Solution 2: Iterative Approach with Stack

This approach avoids recursion by using a stack to simulate the recursive calls.

Algorithm:

  1. Initialize an empty stack stack and an empty result list result.
  2. While the stack is not empty or the current node is not null:
    • If the current node is not null: push the current node onto the stack and move to its left child.
    • Otherwise (current node is null): pop a node from the stack, add its value to result, and move to its right child.

Code (Python):

class Solution:
    def inorderTraversal(self, root: Optional[TreeNode]) -> List[int]:
        result = []
        stack = []
        current = root
        while current or stack:
            while current:
                stack.append(current)
                current = current.left
            current = stack.pop()
            result.append(current.val)
            current = current.right
        return result

Time Complexity: O(N) - Each node is visited and processed once.

Space Complexity: O(H) - In the worst case (a skewed tree), the stack can grow to the height of the tree (H). In a balanced tree, H = log₂N.

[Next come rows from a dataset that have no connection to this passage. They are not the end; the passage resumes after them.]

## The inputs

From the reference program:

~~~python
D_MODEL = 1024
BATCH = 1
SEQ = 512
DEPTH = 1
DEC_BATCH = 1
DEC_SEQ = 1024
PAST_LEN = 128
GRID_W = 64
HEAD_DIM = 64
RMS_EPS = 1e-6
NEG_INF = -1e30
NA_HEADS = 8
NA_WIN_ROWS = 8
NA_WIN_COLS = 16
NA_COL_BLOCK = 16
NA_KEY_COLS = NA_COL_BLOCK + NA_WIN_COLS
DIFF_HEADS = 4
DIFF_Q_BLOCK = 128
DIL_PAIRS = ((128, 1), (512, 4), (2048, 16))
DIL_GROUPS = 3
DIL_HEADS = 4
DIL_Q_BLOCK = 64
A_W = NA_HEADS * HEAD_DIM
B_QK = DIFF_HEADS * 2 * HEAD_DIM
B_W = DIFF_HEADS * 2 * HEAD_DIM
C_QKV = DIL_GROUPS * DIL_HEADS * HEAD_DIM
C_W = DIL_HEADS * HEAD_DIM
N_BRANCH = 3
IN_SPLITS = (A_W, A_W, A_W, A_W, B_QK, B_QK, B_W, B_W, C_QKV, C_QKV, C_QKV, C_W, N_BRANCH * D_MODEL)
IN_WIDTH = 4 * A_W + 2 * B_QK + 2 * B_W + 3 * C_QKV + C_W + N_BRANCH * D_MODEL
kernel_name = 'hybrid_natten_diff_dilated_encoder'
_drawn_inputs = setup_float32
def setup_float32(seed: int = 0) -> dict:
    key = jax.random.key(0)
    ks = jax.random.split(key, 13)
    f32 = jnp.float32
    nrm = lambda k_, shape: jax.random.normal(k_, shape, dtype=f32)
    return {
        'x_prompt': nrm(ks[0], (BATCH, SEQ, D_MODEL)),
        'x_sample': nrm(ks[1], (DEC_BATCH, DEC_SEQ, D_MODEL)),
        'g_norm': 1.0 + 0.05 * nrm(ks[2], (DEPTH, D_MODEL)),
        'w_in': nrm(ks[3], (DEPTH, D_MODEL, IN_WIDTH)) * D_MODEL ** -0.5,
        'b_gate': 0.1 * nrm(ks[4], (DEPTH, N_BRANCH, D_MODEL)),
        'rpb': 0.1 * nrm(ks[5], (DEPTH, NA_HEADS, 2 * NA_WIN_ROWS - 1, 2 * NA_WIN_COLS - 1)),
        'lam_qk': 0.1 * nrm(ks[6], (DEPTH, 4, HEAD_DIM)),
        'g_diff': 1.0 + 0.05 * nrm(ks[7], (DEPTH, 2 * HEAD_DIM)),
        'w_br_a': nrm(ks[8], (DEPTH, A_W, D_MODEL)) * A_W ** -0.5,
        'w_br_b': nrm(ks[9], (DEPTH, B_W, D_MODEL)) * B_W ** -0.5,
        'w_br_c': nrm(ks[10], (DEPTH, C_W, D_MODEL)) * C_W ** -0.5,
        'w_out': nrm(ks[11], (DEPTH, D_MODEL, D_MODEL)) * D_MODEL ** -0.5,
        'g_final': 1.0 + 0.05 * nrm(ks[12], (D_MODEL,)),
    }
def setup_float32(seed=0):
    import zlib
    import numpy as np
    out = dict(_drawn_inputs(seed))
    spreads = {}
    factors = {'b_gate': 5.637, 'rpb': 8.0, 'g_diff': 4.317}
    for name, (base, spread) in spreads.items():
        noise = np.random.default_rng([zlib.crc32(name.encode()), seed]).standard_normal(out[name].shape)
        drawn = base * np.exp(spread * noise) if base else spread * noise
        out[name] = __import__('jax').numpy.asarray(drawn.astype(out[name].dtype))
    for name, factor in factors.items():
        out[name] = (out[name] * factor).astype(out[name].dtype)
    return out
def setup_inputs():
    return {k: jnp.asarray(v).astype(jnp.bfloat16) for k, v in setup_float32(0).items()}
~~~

Solution 3: Morris Traversal (In-order)

This approach is space-efficient, achieving O(1) space complexity. It cleverly uses the tree structure itself to track the traversal.

Algorithm:

  1. Initialize an empty result list result.
  2. While the current node is not null:
    • If the current node's left child is null: add the current node's value to result and move to the right child.
    • Otherwise: find the inorder predecessor (rightmost node in the left subtree).
      • If the predecessor's right child is null: set the predecessor's right child to the current node and move to the left child.
      • Otherwise: add the current node's value to result, set the predecessor's right child to null (to disconnect the temporary link), and move to the right child.

Code (Python):

class Solution:
    def inorderTraversal(self, root: Optional[TreeNode]) -> List[int]:
        result = []
        current = root
        while current:
            if not current.left:
                result.append(current.val)
                current = current.right
            else:
                predecessor = current.left
                while predecessor.right and predecessor.right != current:
                    predecessor = predecessor.right
                if not predecessor.right:
                    predecessor.right = current
                    current = current.left
                else:
                    result.append(current.val)
                    predecessor.right = None
                    current = current.right
        return result

Time Complexity: O(N) - Each node is visited and processed once.

Space Complexity: O(1) - No extra space is used beyond a few pointers.

Summary Table:

| Approach | Time Complexity | Space Complexity | |-----------------|-----------------|--------------------| | Recursive | O(N) | O(H) | | Iterative (Stack)| O(N) | O(H) | | Morris Traversal| O(N) | O(1) |

The choice of which solution to use depends on the specific constraints of your problem. If space is a critical concern, Morris traversal is the best option. Otherwise, the recursive or iterative stack-based approaches are generally simpler to understand and implement.